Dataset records

************

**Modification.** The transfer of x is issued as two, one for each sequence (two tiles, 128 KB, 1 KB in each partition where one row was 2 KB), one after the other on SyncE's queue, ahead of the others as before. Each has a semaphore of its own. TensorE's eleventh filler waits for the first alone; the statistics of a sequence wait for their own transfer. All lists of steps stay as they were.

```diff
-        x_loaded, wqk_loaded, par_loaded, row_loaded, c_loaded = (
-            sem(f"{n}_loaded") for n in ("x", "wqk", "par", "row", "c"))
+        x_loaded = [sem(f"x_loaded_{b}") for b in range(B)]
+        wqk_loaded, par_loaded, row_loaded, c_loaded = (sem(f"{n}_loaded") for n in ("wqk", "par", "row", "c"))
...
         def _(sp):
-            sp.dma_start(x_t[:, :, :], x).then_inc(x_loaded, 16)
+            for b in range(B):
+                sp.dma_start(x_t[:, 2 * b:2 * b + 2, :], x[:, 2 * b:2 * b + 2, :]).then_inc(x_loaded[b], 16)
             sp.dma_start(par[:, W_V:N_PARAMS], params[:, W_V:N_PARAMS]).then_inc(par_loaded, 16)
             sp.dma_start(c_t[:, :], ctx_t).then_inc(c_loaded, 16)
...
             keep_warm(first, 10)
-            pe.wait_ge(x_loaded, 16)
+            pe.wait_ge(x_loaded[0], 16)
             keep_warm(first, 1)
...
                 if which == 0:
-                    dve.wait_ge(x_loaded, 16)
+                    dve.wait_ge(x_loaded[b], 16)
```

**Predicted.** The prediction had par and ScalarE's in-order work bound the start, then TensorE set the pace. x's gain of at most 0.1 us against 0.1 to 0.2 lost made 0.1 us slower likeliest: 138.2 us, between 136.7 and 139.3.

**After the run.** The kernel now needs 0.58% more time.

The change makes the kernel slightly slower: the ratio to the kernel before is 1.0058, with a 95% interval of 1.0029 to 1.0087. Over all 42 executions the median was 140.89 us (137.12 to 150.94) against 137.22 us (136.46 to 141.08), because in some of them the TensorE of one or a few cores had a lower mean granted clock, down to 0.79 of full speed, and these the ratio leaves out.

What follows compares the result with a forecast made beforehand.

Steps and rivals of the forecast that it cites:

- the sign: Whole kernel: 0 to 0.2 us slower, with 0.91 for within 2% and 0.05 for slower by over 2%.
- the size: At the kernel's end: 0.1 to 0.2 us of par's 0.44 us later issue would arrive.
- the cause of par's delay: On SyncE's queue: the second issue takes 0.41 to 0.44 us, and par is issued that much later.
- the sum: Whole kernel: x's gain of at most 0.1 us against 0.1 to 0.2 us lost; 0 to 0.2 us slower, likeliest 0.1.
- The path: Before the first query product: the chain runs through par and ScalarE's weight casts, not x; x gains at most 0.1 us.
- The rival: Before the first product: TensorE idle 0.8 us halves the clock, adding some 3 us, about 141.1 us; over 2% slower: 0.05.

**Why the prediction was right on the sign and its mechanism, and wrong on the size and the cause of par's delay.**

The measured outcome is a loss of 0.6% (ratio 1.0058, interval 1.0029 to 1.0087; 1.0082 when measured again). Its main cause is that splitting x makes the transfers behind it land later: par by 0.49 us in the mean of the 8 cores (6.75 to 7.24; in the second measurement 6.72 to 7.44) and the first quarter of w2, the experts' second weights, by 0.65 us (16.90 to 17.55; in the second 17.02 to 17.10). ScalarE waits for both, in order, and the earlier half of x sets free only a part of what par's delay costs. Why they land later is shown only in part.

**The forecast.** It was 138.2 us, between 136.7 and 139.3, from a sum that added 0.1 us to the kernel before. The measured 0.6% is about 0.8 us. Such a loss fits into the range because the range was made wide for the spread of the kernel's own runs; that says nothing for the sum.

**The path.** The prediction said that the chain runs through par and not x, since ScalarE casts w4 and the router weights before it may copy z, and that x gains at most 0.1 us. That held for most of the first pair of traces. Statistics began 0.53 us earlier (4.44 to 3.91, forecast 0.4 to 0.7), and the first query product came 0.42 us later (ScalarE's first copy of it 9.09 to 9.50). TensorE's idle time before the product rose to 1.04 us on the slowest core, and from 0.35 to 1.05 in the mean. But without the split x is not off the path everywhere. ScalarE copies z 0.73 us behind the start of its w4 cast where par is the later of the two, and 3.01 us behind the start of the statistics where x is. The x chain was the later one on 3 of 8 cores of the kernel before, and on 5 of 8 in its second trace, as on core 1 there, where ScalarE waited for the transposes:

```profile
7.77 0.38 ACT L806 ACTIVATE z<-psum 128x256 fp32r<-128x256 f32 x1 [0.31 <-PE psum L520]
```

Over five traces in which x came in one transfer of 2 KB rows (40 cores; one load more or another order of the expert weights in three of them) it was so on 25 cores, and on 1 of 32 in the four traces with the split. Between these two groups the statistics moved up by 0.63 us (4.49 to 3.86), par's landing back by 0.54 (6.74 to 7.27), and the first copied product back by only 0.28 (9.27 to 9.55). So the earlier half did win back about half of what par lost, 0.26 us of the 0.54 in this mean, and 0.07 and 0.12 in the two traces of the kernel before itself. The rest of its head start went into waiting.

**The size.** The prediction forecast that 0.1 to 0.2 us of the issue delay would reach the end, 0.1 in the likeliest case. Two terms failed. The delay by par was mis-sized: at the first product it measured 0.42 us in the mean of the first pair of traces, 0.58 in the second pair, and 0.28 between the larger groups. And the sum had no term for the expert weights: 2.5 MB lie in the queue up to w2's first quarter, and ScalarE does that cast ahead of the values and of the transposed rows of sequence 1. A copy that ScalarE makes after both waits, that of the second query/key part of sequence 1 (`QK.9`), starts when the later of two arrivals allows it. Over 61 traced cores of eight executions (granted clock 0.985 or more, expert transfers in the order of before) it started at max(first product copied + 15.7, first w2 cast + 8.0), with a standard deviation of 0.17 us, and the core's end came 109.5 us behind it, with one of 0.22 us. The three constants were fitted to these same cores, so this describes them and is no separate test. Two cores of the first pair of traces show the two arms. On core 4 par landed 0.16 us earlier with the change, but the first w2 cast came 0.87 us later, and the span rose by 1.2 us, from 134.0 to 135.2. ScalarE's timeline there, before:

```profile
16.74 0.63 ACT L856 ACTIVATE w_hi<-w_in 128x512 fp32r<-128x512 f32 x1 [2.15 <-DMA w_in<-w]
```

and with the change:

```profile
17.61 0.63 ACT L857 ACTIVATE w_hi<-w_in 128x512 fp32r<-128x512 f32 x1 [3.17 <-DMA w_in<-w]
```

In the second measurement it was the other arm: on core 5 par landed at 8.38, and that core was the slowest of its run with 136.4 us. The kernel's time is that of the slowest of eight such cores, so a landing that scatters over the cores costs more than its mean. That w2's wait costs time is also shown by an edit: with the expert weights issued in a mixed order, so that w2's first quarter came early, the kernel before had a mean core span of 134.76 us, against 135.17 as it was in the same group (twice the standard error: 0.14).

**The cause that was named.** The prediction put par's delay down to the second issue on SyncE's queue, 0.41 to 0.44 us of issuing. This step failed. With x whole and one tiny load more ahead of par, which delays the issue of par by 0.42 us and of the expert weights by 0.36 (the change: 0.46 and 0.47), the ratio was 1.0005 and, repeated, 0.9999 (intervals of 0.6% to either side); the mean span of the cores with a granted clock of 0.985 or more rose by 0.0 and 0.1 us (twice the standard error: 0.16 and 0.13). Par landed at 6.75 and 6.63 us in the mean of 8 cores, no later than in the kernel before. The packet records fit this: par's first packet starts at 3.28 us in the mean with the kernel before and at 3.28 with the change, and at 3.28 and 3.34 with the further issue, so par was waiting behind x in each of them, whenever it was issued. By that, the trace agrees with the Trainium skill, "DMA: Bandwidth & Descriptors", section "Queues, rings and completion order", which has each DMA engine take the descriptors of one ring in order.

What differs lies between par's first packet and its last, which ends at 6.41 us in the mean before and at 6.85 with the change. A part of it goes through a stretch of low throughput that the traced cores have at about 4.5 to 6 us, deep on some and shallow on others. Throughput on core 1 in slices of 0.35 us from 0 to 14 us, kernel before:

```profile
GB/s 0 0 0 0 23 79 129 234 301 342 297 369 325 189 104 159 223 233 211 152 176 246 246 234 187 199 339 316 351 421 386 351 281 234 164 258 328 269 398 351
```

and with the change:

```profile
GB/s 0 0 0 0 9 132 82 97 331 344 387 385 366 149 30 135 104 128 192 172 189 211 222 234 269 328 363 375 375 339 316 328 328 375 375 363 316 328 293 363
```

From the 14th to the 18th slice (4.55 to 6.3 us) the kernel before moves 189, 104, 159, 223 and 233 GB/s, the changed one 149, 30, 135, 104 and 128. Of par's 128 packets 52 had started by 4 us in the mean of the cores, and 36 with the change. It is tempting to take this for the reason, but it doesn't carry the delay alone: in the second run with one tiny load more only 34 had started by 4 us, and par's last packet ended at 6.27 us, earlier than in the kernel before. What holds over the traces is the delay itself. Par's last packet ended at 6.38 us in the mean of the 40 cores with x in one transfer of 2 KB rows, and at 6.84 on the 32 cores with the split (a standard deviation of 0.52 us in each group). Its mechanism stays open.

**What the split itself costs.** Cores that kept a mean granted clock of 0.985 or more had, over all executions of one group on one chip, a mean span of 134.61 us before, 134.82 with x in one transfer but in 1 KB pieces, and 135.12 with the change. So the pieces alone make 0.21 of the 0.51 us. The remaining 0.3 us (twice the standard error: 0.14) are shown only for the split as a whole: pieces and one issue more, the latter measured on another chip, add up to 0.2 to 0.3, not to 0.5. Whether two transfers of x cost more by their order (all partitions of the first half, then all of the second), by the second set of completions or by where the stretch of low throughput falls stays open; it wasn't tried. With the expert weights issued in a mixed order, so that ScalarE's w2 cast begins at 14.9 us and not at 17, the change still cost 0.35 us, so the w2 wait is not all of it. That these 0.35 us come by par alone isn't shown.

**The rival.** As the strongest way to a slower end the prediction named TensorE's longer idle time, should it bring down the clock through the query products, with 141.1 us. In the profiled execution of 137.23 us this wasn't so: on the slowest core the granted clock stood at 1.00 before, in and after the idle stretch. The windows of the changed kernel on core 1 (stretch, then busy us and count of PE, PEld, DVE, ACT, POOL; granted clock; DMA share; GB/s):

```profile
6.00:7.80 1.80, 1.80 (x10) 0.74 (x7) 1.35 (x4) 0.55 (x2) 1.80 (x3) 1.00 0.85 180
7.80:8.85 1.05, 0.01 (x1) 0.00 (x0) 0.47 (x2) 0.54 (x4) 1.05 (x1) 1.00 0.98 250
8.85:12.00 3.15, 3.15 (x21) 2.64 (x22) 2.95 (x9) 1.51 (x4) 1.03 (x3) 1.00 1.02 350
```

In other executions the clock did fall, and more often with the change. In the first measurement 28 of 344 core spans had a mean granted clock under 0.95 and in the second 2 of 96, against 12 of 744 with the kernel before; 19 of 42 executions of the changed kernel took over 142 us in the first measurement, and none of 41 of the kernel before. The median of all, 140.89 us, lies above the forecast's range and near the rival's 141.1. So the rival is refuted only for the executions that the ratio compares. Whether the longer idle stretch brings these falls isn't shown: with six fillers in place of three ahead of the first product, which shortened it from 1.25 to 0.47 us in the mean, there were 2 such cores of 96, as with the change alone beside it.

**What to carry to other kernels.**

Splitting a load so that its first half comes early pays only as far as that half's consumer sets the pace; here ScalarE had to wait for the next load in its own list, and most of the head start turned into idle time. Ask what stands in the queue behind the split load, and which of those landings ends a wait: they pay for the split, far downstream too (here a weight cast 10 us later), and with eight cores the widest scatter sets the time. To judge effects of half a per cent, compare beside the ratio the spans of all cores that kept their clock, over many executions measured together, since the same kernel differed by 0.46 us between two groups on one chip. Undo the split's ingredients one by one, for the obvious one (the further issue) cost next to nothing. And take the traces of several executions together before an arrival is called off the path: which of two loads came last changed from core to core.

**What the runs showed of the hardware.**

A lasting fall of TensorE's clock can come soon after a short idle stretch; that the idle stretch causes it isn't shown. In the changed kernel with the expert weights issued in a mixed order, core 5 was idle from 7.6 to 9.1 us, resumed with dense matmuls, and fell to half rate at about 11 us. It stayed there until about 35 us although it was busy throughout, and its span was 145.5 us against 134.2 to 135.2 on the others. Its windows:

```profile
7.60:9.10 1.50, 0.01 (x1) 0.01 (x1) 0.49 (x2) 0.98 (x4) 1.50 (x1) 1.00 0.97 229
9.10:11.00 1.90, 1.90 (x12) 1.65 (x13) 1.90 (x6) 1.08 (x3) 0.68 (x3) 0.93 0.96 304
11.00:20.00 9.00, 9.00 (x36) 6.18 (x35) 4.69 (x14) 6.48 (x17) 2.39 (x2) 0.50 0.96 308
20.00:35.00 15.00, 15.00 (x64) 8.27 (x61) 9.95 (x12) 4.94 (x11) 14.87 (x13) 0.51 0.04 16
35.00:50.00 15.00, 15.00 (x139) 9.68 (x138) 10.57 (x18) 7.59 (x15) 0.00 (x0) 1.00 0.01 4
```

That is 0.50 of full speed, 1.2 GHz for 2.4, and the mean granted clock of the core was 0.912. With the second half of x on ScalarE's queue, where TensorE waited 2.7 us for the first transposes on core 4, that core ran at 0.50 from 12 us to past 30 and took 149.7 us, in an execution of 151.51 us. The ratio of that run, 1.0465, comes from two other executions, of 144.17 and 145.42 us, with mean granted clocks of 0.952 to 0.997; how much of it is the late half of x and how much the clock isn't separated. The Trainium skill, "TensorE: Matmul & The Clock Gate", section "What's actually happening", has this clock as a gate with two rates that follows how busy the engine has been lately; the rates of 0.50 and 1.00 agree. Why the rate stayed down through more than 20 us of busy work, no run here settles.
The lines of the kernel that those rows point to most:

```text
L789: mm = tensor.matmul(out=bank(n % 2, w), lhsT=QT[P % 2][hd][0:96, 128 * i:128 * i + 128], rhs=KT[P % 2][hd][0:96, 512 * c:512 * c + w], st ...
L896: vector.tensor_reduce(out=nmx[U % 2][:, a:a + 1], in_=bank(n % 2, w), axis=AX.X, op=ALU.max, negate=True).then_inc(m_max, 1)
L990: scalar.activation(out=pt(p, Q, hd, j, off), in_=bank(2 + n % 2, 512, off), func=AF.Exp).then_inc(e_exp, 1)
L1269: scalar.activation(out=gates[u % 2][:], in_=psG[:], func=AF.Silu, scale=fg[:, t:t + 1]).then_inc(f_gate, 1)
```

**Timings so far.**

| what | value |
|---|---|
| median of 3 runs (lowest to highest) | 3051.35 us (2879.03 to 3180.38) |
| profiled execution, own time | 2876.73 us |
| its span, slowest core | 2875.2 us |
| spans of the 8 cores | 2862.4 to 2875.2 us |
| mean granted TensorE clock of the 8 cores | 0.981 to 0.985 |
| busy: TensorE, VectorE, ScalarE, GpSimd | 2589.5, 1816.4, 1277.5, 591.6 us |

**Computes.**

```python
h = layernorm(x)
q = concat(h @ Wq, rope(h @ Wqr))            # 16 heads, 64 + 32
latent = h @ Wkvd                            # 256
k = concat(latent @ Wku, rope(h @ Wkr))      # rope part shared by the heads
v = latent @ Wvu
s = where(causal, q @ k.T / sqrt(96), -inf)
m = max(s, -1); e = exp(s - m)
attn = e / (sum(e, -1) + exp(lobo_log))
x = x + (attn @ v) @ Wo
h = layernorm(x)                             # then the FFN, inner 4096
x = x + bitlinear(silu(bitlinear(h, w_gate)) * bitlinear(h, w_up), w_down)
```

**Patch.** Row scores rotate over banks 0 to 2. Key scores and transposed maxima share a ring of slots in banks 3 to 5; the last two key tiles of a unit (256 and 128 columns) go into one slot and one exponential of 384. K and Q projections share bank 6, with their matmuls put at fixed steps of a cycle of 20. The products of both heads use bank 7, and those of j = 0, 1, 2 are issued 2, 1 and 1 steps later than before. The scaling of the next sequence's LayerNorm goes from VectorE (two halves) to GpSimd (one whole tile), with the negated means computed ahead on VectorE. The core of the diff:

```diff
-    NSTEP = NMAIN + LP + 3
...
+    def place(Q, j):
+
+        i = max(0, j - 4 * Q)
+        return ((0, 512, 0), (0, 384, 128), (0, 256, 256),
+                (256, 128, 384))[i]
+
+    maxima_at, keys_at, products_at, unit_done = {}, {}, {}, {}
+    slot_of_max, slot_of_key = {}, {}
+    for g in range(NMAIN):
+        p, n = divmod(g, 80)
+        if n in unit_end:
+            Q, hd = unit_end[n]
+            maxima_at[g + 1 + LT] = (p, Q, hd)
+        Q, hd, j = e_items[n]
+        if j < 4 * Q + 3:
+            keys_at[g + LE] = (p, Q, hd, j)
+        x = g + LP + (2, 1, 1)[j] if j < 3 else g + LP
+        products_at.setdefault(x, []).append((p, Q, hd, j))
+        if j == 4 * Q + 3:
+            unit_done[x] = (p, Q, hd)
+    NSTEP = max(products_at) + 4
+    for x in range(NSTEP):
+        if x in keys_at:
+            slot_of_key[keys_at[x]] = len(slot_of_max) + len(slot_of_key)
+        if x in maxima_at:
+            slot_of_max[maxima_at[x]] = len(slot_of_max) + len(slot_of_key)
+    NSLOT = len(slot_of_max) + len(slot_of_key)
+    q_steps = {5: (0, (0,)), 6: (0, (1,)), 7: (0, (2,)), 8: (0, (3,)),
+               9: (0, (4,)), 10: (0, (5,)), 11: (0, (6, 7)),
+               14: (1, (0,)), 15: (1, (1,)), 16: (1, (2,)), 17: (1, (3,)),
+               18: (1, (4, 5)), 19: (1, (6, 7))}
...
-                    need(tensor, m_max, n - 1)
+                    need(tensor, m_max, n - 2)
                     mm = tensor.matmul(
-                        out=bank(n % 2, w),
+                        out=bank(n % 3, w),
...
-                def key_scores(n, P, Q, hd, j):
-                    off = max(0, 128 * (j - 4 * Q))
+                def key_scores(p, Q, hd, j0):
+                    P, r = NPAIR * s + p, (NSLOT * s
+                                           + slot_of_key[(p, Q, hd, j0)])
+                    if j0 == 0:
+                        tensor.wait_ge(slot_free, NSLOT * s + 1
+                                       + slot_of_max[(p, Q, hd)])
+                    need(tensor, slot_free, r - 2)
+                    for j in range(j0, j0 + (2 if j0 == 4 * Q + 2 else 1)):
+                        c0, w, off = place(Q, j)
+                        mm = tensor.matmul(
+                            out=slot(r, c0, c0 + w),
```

************

**What to do**
If a line of the records includes the string "activation", copy it out.

**Exercise output**
L990: scalar.activation(out=pt(p, Q, hd, j, off), in_=bank(2 + n % 2, 512, off), func=AF.Exp).then_inc(e_exp, 1)
L1269: scalar.activation(out=gates[u % 2][:], in_=psG[:], func=AF.Silu, scale=fg[:, t:t + 1]).then_inc(f_gate, 1)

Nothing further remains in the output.